Is it necessary to download the image from Zero123, I notice that the dataset in huggingface has include the training data, if I skip the image preprocess, and directly download the data in huggingface, do I need download the rendered image provided by Zero123?

3dlg-hcvc / DuoduoCLIP

36 stars 1 forks source link

Is it necessary to download the image from Zero123, I notice that the dataset in huggingface has include the training data, if I skip the image preprocess, and directly download the data in huggingface, do I need download the rendered image provided by Zero123? #7

Open RongkunYang opened 1 week ago

hanhung commented 1 week ago

Hi,

The images provided in the huggingface only contains rendered images for the Objaverse-LVIS split. So if you only plan on running evaluation then it is enough. However, if you want to do training then downloading the full Zero123 images are needed.

Hope that helps!

RongkunYang commented 1 week ago

OK, thank you very much, I would like to use the model to test the CAD retrieval, and the embedding have been saved in huggingface right?

hanhung commented 1 week ago

Yes, if you only want to retrieve objects based on text or images, the embeddings are available on huggingface. You can see text_retrieval.py for an idea on how to do this.

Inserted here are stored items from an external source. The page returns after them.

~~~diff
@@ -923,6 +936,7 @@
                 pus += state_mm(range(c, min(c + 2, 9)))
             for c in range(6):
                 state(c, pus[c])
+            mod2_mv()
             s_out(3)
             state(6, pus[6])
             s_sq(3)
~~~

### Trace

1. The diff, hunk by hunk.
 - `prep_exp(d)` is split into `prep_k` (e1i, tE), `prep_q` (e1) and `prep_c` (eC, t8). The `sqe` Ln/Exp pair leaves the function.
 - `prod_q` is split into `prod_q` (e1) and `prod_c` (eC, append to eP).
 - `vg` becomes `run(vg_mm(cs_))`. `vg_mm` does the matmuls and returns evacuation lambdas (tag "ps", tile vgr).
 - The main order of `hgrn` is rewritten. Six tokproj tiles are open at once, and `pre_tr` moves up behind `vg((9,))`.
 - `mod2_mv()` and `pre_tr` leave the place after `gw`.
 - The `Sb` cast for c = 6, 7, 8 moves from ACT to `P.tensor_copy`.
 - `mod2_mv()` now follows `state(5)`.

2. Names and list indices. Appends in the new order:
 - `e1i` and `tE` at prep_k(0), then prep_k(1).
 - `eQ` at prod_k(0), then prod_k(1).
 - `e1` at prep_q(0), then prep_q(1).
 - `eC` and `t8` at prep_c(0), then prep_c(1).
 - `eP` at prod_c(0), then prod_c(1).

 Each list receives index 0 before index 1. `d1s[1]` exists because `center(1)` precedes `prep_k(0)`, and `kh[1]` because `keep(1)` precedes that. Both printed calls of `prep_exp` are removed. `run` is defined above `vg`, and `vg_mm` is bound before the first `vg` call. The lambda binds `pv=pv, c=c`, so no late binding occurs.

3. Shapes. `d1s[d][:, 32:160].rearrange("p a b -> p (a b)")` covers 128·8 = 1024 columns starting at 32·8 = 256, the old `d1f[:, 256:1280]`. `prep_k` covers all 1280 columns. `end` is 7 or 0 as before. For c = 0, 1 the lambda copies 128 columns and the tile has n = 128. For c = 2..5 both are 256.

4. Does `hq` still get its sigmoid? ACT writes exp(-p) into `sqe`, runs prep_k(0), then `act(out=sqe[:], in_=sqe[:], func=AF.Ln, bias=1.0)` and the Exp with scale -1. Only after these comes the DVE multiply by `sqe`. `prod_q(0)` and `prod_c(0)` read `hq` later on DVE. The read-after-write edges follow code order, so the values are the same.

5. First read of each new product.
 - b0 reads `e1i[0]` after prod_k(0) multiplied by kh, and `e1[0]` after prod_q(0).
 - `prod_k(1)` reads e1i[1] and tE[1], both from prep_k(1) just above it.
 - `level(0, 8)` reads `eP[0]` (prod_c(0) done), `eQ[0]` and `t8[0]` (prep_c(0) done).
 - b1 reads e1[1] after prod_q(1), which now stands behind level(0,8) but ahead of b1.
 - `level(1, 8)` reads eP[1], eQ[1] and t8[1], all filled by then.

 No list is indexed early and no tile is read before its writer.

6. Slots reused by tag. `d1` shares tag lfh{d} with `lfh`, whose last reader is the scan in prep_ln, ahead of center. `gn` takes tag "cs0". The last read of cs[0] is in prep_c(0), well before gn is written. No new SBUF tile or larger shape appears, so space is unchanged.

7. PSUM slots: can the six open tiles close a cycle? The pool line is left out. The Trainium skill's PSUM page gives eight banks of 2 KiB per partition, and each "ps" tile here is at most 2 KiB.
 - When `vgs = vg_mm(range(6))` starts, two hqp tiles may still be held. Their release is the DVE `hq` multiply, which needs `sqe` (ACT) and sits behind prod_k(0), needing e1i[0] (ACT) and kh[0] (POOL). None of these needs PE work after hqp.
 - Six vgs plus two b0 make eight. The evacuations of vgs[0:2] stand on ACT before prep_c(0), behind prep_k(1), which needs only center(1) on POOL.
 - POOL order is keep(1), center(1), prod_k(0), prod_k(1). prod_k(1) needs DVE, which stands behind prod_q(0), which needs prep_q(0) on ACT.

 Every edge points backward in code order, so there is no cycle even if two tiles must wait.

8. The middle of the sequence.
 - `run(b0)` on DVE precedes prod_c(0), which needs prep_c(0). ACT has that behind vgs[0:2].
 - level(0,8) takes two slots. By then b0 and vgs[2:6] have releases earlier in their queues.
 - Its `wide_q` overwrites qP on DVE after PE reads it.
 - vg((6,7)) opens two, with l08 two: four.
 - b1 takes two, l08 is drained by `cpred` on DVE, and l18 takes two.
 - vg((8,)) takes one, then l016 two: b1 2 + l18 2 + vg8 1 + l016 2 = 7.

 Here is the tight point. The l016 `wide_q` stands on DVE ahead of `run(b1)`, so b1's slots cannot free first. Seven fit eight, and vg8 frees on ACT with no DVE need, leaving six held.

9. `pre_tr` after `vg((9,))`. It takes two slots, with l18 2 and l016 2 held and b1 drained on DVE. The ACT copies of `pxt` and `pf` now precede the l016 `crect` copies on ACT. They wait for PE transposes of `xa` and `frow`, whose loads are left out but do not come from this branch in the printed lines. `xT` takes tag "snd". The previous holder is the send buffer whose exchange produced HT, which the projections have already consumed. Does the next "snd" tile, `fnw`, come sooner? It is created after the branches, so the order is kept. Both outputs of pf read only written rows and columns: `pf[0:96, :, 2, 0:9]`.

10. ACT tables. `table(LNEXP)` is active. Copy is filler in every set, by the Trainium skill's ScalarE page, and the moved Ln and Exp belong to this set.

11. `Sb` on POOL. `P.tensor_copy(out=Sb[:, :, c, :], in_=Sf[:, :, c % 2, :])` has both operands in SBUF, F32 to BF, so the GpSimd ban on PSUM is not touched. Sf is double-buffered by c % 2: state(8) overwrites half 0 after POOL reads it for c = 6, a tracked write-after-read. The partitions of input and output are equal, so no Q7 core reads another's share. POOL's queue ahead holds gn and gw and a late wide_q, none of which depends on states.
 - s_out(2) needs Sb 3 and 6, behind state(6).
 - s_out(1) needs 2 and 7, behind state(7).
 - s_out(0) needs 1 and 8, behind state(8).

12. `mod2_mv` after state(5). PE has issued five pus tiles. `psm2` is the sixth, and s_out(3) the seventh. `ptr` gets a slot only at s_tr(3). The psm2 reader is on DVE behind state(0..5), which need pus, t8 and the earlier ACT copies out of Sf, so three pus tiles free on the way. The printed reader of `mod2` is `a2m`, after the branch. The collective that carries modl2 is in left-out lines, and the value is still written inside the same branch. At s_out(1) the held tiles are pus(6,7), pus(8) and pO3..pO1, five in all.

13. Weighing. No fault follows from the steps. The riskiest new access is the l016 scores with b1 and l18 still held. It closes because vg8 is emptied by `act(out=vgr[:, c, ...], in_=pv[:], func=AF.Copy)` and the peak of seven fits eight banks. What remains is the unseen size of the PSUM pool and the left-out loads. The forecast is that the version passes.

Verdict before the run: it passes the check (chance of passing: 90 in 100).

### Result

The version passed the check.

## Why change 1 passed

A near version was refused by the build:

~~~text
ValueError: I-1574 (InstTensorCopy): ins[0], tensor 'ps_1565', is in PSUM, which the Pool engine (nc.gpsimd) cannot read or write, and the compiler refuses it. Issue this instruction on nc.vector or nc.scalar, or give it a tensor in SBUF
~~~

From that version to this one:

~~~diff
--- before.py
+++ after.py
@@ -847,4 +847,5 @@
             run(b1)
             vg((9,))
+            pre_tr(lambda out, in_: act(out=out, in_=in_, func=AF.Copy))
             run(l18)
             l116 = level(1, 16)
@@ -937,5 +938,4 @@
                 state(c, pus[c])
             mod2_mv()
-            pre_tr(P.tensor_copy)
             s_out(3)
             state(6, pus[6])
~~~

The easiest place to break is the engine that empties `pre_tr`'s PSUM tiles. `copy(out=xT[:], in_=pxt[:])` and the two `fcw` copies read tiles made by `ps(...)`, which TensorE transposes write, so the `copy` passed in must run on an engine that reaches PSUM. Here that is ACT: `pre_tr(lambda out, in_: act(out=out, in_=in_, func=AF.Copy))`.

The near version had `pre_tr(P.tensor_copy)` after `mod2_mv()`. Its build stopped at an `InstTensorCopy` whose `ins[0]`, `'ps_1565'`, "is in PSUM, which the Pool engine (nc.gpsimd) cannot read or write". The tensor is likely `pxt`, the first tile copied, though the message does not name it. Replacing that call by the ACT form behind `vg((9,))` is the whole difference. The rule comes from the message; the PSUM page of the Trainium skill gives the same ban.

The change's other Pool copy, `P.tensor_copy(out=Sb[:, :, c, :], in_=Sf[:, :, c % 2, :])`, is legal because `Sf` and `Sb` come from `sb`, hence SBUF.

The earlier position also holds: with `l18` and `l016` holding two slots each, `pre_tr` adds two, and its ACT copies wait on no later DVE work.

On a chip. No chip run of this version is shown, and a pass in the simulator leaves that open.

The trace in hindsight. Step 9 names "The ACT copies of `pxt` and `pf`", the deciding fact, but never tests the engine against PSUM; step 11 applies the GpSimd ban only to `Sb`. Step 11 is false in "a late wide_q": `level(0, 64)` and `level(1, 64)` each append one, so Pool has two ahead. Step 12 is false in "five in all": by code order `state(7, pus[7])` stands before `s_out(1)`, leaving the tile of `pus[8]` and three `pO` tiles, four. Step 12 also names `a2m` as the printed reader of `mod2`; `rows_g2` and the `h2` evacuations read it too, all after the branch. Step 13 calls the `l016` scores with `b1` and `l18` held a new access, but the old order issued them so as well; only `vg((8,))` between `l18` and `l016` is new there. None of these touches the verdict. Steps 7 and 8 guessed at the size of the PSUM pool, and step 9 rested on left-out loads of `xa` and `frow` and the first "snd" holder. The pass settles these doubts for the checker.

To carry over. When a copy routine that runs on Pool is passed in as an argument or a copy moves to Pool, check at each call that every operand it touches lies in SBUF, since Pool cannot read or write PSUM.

RongkunYang commented 1 week ago

OK, I have tried the text retrieval, and this performs good. However, I notice that the text_retrieval only performs on Objaverse dataset, and the other dataset such 3D Future and ABO does not take into accout, could you share the shape_embed file for the other dataset, or how could we process the shape_embed file?

RongkunYang commented 1 week ago

And I have another question, could the DuoduoCLIP model performs image retrieve 3D models, how could I implement this

hanhung commented 6 days ago

For the image to text retrieval you can follow the Example in the readme to generate embeddings for single or multi-view images and use that as the query. Then you can plug that query into the text_retrieval.py script as the query embedding to search over the objaverse embeddings.

I'm currently busy with a few deadlines, but I'll also include the 3D Future, ABO, and ShapeNet embeddings in a future release for the retrieval part. In the mean time, the renderings for 3D Future, ABO, and ShapeNet are already in the huggingface repo. So it is possible to just take those and get the embeddings with the Example.

RongkunYang commented 1 day ago

OK, got it, the rendered image of 3D Future, ABO, and ShapeNet is stored in the supplement_mv_images.h5, right?

RongkunYang commented 23 hours ago

Also, I download the data in "dataset/data/ViT-B-32_laion2b_s34b_b79k/image_embeddings.h5" and "dataset/data/ViT-B-32_laion2b_s34b_b79k/text_embeddings.npy", may I ask how the image_embeddings and text_embeddings can be used to construct the shape embedding. Or in other words, in the text_retrieval.py, we utilize the "data/objaverse_embeddings/Four_1to6F_bs1600_LT6/shape_emb_objaverse.h5" as the embedding database, how can we obtain the shape embedding with the above image_embeddings and text embeddings?

hanhung commented 18 hours ago

You should be able to obtain the shaped embeddings with just the supplement_mv_images.h5 and supplement_model_to_idx.json (model identifiers to h5 indices) files. The example shows how to encode the raw multi-view images into a shape embedding.

The text and image embeddings under dataset/data/ViT-B-32_laion2b_s34b_b79k are not shape embeddings. They are embeddings obtained by using the pretrained CLIP model ViT-B-32_laion2b_s34b_b79k used as the teacher model for training DuoduoCLIP. The image embeddings here are processed separately by the pretrained CLIP model not the DuoduoCLIP model.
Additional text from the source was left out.